3.6. Remdesivir and Dexamethasone Subgroup Analysis
Patients receiving RaD were younger (p = 0.01) and had more comorbidities (1.8 (95% CI: 1.6, 2.0)) compared to patients not receiving RaD (1.1 (95% CI: 0.8, 1.4), p < 0.001). Length of hospital stay was non-significantly shorter in the group receiving RaD with a mean of 9.2 days (95%CI: 7.1, 11.4) compared to a mean of 12.3 days (95% CI: 8.8, 15.7) in the group not receiving RaD (p = 0.07).
Patients receiving RaD reported a higher HADS score (8.8 vs. 5.7, p = 0.008) and higher scores in both depression and anxiety subscales. However, a higher number of cases with a score ≥ 8 was not found in patients treated with RaD.
Pulmonary function test, 6MWTD, FAS and MRC were similar in the two groups. Patients treated with RaD had an increased risk of desaturation during 6MWT at follow-up (β 1.77, p = 0.02) and reported a higher change in Borg Scale score (β 1.16, p = 0.04). Table 3 shows patient characteristics stratified for treatment with RaD. See Supplementary Material, Table S3, for additional details.
4. Discussion
Fatigue was a major symptom following hospitalization for PCR-proven COVID-19 infection at six hospitals in Central Denmark Region and the incidence at follow-up was in line with several previous studies reporting fatigue in 52–63% of participants [8,15,30]. Other common symptoms at follow-up were dyspnea (55%), impaired concentration (34%) and muscle pain (30%). The FAS score was increased in the majority of patients and the highest fatigue scores were found in younger patients, females and patients who had not received oxygen therapy. Mean DLCO and lung volumes were normal, although in 45% of patients the DLCO% was ˂80%. Patients treated in the ICU had the lowest DLCO and desaturated most often ≥4 percentage points during the 6MWT.

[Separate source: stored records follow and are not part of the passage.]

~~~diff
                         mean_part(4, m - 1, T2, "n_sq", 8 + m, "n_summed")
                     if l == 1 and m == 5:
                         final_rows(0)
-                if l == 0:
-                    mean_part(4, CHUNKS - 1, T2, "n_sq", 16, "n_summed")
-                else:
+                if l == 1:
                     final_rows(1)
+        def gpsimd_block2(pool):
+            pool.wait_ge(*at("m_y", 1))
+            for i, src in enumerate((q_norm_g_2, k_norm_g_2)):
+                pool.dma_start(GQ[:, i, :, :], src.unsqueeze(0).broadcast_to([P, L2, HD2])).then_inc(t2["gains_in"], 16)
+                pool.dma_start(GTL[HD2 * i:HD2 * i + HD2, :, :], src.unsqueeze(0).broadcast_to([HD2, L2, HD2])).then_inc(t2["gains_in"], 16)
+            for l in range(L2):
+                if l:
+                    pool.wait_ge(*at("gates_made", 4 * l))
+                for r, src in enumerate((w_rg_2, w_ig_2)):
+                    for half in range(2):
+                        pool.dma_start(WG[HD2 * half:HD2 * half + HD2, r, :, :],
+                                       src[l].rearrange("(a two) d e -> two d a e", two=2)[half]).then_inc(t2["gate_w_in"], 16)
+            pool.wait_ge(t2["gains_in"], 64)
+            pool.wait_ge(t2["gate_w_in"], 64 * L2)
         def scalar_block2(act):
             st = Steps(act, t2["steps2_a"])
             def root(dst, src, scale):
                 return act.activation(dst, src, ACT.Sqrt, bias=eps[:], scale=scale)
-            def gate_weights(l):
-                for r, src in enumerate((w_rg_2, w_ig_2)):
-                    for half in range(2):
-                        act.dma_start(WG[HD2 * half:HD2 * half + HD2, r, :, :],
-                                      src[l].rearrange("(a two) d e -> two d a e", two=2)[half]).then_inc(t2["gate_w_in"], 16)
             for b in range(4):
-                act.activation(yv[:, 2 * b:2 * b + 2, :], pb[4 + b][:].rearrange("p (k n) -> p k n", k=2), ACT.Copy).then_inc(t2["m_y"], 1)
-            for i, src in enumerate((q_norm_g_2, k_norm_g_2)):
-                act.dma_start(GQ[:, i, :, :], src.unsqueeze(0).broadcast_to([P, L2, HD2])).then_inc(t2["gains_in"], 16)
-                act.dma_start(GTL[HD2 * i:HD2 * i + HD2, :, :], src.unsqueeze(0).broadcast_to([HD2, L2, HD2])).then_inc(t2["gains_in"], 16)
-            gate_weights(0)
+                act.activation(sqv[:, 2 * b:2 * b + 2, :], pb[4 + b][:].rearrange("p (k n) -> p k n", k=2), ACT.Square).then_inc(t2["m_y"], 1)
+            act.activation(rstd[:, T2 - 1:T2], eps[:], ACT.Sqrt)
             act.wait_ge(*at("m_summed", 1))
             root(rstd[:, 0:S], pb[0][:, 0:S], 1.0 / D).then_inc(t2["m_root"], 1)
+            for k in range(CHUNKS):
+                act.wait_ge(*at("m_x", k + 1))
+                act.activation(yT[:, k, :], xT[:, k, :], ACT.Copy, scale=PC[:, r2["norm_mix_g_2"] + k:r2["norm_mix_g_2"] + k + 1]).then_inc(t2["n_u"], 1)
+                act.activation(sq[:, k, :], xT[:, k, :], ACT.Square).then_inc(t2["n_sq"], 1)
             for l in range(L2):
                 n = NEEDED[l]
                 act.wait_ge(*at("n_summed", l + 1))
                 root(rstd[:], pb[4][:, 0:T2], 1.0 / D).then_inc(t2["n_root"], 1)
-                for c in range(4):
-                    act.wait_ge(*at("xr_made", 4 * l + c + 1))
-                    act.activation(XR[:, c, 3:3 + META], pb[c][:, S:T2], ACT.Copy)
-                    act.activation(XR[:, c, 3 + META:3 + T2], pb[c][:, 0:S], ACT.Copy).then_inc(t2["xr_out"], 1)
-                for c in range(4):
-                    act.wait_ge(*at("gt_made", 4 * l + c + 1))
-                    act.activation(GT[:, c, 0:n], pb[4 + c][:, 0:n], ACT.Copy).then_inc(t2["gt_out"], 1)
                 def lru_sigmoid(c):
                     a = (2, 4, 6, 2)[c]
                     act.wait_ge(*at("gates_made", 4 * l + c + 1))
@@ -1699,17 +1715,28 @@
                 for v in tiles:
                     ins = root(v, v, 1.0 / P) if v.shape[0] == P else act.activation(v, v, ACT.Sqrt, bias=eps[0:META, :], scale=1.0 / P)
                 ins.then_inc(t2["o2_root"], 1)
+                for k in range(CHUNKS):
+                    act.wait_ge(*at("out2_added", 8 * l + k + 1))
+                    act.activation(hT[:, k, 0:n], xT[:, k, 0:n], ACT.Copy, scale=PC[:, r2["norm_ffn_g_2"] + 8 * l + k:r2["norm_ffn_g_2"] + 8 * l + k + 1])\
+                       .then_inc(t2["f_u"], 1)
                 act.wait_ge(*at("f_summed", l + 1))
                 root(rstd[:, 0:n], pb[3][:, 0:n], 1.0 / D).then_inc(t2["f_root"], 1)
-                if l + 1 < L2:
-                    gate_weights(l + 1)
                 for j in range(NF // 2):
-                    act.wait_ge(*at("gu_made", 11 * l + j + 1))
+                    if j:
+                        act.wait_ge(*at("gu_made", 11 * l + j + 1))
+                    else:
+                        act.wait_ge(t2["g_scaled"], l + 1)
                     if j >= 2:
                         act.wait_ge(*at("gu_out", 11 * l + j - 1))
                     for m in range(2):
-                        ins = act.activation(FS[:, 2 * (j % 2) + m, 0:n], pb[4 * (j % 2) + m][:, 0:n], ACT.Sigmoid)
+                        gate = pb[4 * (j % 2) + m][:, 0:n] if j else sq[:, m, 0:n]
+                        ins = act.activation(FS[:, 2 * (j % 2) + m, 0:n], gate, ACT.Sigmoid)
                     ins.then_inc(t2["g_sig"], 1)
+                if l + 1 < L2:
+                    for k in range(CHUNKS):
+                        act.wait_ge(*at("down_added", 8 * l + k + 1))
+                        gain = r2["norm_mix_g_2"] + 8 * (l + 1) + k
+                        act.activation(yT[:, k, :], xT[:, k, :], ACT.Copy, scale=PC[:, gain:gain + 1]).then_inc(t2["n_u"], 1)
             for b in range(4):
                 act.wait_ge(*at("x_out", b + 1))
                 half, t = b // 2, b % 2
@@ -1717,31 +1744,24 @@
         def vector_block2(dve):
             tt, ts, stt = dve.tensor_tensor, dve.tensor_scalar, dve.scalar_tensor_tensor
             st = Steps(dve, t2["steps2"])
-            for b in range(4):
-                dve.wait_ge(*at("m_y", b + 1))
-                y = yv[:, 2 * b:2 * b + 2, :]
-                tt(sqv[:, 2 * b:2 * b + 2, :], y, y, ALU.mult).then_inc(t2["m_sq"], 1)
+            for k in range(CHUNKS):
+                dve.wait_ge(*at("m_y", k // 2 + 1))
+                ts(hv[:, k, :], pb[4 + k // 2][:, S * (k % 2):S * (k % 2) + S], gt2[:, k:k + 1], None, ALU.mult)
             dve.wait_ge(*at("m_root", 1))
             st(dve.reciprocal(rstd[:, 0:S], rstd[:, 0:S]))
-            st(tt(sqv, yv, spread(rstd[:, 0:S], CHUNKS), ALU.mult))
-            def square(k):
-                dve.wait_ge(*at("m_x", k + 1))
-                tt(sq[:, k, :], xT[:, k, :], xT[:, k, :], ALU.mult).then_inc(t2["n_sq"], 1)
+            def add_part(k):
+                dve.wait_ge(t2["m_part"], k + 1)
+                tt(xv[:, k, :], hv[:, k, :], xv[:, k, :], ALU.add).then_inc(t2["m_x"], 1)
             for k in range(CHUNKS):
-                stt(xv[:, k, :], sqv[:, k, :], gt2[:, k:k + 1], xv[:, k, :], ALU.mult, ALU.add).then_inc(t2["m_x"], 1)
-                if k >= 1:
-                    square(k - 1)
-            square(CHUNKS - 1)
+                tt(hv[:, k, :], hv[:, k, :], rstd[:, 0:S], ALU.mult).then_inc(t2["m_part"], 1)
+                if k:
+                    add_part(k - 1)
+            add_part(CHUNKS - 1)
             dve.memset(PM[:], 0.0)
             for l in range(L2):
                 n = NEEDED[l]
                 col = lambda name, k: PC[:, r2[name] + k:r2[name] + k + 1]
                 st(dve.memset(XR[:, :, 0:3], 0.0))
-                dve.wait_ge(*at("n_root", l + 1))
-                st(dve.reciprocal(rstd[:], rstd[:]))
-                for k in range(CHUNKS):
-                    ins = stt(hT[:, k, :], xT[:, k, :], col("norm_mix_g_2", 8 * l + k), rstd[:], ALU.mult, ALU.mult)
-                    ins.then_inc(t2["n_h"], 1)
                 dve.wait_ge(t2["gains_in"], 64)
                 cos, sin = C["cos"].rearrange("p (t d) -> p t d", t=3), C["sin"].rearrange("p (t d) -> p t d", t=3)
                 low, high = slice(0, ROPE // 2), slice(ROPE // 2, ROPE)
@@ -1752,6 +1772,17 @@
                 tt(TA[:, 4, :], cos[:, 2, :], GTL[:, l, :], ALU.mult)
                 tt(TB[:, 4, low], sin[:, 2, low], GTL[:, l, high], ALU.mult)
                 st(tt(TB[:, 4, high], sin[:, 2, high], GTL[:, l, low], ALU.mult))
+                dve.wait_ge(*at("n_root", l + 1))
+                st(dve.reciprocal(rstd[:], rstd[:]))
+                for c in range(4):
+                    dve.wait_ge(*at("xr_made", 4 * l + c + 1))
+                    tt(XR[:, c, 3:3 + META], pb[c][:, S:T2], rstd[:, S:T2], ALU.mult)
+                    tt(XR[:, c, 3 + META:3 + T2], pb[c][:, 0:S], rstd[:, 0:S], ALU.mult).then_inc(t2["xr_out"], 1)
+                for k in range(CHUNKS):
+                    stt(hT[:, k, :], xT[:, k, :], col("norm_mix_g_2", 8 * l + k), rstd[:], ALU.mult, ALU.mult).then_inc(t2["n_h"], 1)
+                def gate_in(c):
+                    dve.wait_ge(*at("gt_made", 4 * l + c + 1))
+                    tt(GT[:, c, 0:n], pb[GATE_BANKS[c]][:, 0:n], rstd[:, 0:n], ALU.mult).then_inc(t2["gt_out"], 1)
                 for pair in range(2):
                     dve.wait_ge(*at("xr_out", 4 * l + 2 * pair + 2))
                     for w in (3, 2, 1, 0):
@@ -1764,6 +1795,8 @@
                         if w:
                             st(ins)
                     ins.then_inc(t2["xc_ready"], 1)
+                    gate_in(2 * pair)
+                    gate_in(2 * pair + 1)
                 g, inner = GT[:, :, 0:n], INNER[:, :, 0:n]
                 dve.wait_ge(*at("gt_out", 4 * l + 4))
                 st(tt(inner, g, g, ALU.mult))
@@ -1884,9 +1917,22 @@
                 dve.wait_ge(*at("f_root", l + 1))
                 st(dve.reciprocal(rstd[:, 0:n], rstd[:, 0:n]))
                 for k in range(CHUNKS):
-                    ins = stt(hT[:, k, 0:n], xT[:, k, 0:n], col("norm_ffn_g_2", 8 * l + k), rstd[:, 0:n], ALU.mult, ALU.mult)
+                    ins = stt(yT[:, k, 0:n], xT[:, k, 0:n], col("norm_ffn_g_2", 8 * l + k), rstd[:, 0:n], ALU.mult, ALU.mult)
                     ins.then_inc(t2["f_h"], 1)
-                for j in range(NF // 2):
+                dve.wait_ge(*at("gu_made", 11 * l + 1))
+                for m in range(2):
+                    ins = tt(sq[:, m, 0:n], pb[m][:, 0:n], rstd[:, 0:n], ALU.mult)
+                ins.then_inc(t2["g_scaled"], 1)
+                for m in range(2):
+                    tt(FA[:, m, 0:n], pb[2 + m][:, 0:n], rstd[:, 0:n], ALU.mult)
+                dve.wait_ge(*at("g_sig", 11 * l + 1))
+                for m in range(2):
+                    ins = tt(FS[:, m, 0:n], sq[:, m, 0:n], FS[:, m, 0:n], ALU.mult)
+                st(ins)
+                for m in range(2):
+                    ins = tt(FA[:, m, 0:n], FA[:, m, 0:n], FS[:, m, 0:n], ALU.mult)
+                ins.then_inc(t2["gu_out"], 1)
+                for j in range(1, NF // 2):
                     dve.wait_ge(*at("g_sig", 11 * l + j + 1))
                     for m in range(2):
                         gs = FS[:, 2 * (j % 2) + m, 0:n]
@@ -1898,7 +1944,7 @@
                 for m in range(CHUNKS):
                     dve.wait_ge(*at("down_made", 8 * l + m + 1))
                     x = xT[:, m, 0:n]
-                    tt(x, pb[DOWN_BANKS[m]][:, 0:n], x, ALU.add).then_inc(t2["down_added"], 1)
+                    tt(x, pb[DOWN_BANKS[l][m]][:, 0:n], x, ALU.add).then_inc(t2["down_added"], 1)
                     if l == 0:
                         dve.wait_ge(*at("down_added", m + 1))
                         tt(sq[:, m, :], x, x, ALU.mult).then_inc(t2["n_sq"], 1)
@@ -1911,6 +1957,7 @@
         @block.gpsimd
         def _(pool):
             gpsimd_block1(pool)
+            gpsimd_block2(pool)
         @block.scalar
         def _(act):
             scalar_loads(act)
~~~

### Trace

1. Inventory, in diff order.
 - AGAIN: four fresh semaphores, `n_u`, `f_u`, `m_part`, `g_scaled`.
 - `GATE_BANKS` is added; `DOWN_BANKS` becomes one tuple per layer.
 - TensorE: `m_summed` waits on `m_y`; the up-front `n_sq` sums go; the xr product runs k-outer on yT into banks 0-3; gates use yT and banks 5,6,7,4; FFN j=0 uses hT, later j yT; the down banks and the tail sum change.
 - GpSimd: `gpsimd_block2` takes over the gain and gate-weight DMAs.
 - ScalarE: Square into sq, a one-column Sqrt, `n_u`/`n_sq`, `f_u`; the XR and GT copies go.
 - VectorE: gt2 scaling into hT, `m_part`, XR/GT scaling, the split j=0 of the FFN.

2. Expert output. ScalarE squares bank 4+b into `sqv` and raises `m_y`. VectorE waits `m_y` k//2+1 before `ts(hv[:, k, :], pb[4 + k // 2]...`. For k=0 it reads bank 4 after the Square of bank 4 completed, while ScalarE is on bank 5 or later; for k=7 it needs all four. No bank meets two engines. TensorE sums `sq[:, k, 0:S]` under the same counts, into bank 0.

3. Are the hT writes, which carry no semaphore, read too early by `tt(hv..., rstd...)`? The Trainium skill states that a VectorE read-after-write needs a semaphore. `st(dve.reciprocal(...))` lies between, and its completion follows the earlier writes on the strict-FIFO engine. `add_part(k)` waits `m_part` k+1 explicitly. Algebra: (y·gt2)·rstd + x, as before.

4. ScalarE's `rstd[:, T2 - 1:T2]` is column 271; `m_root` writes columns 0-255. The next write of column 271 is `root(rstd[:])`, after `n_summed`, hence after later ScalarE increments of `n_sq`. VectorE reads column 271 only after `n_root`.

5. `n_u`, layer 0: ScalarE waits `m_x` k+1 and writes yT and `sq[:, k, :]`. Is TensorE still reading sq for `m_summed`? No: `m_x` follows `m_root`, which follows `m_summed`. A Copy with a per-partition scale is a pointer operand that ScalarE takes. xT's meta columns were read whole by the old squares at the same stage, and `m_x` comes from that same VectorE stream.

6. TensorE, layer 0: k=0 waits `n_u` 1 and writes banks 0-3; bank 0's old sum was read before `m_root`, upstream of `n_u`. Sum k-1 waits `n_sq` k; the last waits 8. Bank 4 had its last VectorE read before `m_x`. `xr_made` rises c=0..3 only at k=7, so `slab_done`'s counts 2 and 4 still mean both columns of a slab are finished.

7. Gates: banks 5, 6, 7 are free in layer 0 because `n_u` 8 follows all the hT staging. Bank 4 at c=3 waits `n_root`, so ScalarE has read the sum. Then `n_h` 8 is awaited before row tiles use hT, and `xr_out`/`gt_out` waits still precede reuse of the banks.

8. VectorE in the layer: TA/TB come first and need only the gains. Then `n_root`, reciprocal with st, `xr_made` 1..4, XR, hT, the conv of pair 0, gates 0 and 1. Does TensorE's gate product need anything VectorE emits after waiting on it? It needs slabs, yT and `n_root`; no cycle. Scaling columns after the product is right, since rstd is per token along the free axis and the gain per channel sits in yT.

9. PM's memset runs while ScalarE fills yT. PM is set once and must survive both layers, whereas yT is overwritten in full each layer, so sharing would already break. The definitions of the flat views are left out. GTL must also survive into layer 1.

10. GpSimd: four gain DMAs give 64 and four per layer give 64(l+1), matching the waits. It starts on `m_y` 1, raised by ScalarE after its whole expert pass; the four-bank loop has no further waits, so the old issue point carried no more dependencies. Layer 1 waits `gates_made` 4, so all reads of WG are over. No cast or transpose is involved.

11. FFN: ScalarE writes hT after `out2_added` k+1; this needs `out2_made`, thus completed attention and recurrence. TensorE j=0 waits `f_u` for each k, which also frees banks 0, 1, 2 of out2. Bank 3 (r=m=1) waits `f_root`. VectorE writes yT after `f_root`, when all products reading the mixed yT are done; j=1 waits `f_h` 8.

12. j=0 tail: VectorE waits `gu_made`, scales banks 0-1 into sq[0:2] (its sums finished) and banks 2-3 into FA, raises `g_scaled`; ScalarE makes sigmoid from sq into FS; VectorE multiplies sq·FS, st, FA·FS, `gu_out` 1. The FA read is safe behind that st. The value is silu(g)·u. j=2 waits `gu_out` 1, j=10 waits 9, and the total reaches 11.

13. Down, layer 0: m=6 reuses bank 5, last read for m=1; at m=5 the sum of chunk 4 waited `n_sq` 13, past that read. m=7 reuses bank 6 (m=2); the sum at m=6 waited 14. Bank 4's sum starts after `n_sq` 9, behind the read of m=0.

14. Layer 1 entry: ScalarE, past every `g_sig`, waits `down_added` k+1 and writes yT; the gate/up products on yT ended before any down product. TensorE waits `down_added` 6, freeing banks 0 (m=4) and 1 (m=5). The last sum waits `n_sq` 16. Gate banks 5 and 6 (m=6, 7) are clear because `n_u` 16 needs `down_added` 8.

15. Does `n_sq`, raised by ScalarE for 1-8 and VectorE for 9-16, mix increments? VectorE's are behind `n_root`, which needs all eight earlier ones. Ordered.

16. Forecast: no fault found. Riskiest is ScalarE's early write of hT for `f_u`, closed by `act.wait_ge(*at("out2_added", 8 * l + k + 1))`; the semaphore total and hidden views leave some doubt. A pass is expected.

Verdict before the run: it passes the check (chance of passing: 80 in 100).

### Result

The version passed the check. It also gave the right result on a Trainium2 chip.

Dennis et al. and Goërtz et al. reported an incidence of fatigue of more than 95%. However, they used patient self-reported fatigue and did not report fatigue measured by standardized PROMs such as the FAS score [30,31]. Moreover, the study populations in these two studies included younger patients (median age 44 years and 47 years, respectively) and the majority were not hospitalized [32,33]. Conversely, other studies have reported a lower incidence of fatigue between 16% and 39% [34,35]. In the latter studies, patients had fewer comorbidities, which may explain the lower incidence of fatigue. Our study is the first to document a high incidence of fatigue among patients with a normal PFT.
Using validated PROMs, we found a high incidence of fatigue (65%), anxiety (23%) and depression (16%) in our cohort. Surprisingly, the highest fatigue and anxiety scores were found in younger patients hospitalized for the shortest period (2.1 days (95% CI: 1.4, 2.7)) without the need for oxygen therapy and with a correlation between fatigue and HADS. This is in keeping with a previous study reporting that fatigue was independent of disease severity and most pronounced in females [15]. Several mechanisms of the SARS-CoV-2 virus entering and affecting the central nervous system have been proposed and may explain the high incidence of neurocognitive deficits such as fatigue, concentration difficulty and dysgeusia at follow-up [36,37]. Furthermore, it may be speculated that external factors during a pandemic, e.g., physical inactivity during lockdown and emotional stress and concern could be a significant contributor to fatigue and reduced exercise capacity in long Covid [38,39].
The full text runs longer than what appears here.